Не прошло и десяти минут, как ко мне заявились все мои будущие сослуживцы и подчиненные, чтоб, представившись лично, познакомиться с новым приставом. Заторопившийся при доме сторож принес воткнутую в портерную бутылку сальную свечку и тускло осветил приемную комнату. Пришлось, извинившись перед явившимися сослуживцами, принять их «на ногах», а утром самому надеть мундир да ехать к управляющему Карийским округом, капитану Ивану Ивановичу Кокарову, который жил в резиденции управления, на Среднекарийском золотом промысле.

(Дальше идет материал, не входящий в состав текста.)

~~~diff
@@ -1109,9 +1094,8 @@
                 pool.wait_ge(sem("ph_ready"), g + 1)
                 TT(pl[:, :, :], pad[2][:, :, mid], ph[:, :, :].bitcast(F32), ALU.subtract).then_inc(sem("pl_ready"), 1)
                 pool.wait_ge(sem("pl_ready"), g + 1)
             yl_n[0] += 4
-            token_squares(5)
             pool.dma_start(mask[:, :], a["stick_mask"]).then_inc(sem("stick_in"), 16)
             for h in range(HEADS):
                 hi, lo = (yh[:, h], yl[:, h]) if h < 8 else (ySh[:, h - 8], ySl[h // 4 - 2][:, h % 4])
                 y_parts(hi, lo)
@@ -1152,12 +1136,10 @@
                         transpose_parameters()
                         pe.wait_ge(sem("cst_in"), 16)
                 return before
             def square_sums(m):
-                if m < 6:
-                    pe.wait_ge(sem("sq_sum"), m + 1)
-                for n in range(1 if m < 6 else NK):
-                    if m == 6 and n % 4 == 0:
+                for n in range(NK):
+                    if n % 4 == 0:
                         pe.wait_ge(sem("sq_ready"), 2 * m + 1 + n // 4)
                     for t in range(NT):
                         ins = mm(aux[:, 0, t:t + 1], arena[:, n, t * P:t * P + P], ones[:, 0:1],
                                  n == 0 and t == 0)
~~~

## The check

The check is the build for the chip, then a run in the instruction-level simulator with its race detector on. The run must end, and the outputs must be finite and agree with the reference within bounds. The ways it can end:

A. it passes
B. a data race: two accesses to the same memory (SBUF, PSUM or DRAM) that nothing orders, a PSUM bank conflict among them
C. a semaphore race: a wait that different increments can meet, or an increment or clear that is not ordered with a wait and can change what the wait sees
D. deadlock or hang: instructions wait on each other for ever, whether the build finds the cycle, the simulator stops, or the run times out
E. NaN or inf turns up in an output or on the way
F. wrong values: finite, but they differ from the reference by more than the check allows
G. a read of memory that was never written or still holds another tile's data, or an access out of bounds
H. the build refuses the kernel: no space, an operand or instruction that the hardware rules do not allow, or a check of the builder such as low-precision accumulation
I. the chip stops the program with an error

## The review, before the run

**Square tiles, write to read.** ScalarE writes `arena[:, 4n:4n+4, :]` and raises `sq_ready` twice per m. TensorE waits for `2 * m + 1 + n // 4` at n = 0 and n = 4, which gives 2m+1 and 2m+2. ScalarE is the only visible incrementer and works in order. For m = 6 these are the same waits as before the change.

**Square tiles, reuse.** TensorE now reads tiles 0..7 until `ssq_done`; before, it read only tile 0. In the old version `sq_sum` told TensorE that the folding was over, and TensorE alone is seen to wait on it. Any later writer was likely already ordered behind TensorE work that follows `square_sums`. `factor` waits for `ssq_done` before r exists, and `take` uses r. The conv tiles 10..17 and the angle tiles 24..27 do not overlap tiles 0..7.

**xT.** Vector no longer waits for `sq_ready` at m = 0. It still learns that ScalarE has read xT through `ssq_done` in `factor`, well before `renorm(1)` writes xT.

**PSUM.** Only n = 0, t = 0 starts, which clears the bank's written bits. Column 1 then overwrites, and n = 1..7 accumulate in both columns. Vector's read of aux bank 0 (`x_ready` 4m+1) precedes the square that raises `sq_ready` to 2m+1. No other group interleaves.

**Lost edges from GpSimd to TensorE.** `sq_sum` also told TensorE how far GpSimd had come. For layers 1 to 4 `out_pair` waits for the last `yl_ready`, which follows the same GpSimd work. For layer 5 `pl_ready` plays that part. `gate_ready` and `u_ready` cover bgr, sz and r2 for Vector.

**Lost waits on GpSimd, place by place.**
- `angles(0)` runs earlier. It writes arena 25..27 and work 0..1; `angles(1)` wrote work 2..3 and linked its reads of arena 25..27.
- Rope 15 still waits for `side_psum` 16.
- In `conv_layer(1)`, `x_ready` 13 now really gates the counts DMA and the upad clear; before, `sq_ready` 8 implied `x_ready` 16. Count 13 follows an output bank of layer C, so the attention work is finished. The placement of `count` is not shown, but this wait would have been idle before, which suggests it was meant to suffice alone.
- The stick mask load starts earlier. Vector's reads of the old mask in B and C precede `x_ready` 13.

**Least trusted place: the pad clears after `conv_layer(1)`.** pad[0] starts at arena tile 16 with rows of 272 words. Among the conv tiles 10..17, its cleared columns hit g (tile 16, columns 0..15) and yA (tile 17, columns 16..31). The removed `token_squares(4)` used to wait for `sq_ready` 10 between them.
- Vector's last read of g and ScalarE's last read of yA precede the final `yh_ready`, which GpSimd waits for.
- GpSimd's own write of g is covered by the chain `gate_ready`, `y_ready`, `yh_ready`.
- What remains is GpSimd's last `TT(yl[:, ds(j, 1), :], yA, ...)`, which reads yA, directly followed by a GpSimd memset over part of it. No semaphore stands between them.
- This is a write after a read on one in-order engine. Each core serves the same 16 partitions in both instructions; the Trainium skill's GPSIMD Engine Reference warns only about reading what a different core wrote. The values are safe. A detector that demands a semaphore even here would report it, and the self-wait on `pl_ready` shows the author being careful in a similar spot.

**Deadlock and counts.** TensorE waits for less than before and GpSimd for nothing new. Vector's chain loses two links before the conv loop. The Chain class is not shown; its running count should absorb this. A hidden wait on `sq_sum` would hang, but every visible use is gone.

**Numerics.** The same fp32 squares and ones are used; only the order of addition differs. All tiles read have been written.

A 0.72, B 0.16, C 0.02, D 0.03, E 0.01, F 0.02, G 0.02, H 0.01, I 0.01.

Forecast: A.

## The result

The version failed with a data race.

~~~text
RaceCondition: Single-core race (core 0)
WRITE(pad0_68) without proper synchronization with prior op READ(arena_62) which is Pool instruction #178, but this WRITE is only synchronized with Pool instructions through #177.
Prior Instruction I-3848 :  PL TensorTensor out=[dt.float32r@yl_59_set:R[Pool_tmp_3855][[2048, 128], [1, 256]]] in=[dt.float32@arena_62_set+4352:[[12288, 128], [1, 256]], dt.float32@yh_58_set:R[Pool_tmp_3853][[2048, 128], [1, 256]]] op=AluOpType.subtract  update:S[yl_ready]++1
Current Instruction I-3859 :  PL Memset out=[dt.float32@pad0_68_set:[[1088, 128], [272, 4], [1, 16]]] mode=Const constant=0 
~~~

После приема управления Верхнего и первого знакомства с работами и подчиненными мне «служащими чинами» меня ужасно озаботила тюрьма, в которой считалось до 700 человек ссыльнокаторжных арестантов, коими ближайше заведовал еще молодой человек и неопытный служака, зять моего приятеля Павла Елизаровича, тот самый, который недавно женился на известной читателю «Природы и охоты» бедовой Наташе, той очаровательной брюнетке, которая сводила с ума култуминских юношей и в честь которой, на речке Газимуре, брод, пониже Култуминского спуска, получил название Наташина брода…

Чтоб познакомить читателя с Карийскими золотыми промыслами, необходимо сделать хоть маленькое описание этой местности далекого Нерчинского края, — местности, где волею судеб явились довольно обширные селения и куда с 1830-х годов пробился торный путь на широкую каторгу. Много полубритых человеческих голов с обезображенными клеймами лицами, с рваными «норками» (ноздрями) и с бубновыми тузами на спине прошло по этой дорожке, под общим именем «несчастных». Много этих пасынков природы погибло и погребено в вечно мерзлой почве этого края; много бежало чрез дебри по неизмеримым таежным тропинкам, но как относительно мало разошлось обратно на поселение по беспредельной Сибири… Сколько горючих слез оросило этот широкий каторжанский путь, сколько рухнуло радужных надежд у желающих по нему возвратиться, и сколько зверских мыслей зародилось у людей, жаждущих мщения да проклинающих не только судьбу, их породившую, но и тот день, в который они одинаково безвинными младенцами появились на свет божий.